[TASK REQUIREMENTS] Gather up every line from the entries below that uses the word "step".

[Stored data entries]
▽
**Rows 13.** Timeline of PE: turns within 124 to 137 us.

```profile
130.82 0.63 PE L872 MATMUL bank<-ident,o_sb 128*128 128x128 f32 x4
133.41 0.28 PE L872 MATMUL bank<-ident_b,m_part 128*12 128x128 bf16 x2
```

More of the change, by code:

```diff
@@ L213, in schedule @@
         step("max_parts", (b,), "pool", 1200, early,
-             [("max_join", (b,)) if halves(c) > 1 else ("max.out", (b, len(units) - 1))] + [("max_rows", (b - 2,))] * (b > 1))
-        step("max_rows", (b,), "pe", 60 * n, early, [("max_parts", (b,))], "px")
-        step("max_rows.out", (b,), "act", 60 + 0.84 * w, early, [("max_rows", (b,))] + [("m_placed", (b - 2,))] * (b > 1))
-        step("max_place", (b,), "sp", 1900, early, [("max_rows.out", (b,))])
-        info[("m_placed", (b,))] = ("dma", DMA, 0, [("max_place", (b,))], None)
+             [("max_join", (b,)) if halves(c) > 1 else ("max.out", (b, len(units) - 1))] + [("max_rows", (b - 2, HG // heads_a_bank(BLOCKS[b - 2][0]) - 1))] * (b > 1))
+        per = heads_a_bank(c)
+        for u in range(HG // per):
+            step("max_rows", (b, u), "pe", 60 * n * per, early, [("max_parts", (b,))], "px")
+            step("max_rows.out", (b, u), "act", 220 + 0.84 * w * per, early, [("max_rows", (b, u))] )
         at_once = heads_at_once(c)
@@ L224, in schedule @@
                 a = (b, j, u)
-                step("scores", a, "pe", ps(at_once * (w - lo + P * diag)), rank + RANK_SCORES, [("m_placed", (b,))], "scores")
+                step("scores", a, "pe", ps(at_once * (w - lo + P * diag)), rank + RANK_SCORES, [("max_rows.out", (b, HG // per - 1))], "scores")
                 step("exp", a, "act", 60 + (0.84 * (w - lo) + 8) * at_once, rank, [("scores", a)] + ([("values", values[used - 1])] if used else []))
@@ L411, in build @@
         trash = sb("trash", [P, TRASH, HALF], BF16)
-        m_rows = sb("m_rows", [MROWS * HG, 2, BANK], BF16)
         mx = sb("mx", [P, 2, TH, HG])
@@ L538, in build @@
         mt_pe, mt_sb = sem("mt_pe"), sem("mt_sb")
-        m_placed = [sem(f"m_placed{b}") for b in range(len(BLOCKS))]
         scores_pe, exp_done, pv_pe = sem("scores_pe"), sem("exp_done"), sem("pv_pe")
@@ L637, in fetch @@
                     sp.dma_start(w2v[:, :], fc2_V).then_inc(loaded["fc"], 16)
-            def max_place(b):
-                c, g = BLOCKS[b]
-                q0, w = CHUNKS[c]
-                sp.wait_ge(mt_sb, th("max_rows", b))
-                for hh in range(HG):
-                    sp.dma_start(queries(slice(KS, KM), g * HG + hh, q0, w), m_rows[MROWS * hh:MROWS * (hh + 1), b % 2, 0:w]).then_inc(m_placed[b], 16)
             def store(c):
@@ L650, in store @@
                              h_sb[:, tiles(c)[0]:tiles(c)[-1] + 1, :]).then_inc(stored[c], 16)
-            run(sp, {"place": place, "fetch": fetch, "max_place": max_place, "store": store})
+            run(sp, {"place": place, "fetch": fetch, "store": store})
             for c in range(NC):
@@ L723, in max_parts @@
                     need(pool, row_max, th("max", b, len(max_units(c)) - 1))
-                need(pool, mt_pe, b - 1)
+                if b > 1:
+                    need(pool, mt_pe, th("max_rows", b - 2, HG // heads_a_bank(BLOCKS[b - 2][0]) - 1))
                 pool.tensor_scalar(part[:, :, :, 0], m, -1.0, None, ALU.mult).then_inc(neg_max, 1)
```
△
▽
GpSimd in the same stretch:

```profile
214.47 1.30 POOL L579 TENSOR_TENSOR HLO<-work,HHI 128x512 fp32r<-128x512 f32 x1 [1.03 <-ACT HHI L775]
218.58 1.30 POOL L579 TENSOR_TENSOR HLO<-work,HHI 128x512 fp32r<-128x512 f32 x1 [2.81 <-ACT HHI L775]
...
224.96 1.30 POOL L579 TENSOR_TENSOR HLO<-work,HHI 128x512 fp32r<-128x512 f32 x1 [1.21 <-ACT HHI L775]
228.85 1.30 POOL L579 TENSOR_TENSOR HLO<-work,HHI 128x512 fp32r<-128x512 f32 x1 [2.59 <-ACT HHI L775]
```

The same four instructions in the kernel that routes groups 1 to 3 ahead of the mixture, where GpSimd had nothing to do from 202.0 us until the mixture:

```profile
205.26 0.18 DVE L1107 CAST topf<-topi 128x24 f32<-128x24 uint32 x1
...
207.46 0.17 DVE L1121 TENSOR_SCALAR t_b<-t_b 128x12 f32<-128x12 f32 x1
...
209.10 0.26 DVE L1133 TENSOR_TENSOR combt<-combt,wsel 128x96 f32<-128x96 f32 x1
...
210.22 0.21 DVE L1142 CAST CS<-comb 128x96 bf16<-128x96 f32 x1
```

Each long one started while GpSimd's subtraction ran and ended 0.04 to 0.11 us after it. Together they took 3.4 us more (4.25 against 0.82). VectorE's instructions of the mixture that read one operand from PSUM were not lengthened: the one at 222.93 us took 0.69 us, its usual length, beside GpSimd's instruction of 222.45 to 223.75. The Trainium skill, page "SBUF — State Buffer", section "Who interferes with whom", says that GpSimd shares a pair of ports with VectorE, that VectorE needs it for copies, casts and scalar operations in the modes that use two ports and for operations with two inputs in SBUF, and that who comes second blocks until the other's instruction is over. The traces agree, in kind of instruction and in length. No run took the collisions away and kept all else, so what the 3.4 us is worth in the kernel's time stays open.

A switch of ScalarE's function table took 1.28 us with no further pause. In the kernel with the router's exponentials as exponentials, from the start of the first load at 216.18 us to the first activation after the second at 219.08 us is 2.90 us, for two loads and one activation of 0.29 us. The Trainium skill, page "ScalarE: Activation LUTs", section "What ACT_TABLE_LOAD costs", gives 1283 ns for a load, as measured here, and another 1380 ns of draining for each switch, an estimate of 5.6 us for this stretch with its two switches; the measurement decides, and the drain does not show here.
△
[TASK ANSWER]
         step("max_parts", (b,), "pool", 1200, early,
-        step("max_rows", (b,), "pe", 60 * n, early, [("max_parts", (b,))], "px")
-        step("max_rows.out", (b,), "act", 60 + 0.84 * w, early, [("max_rows", (b,))] + [("m_placed", (b - 2,))] * (b > 1))
-        step("max_place", (b,), "sp", 1900, early, [("max_rows.out", (b,))])
+            step("max_rows", (b, u), "pe", 60 * n * per, early, [("max_parts", (b,))], "px")
+            step("max_rows.out", (b, u), "act", 220 + 0.84 * w * per, early, [("max_rows", (b, u))] )
-                step("scores", a, "pe", ps(at_once * (w - lo + P * diag)), rank + RANK_SCORES, [("m_placed", (b,))], "scores")
+                step("scores", a, "pe", ps(at_once * (w - lo + P * diag)), rank + RANK_SCORES, [("max_rows.out", (b, HG // per - 1))], "scores")
                 step("exp", a, "act", 60 + (0.84 * (w - lo) + 8) * at_once, rank, [("scores", a)] + ([("values", values[used - 1])] if used else []))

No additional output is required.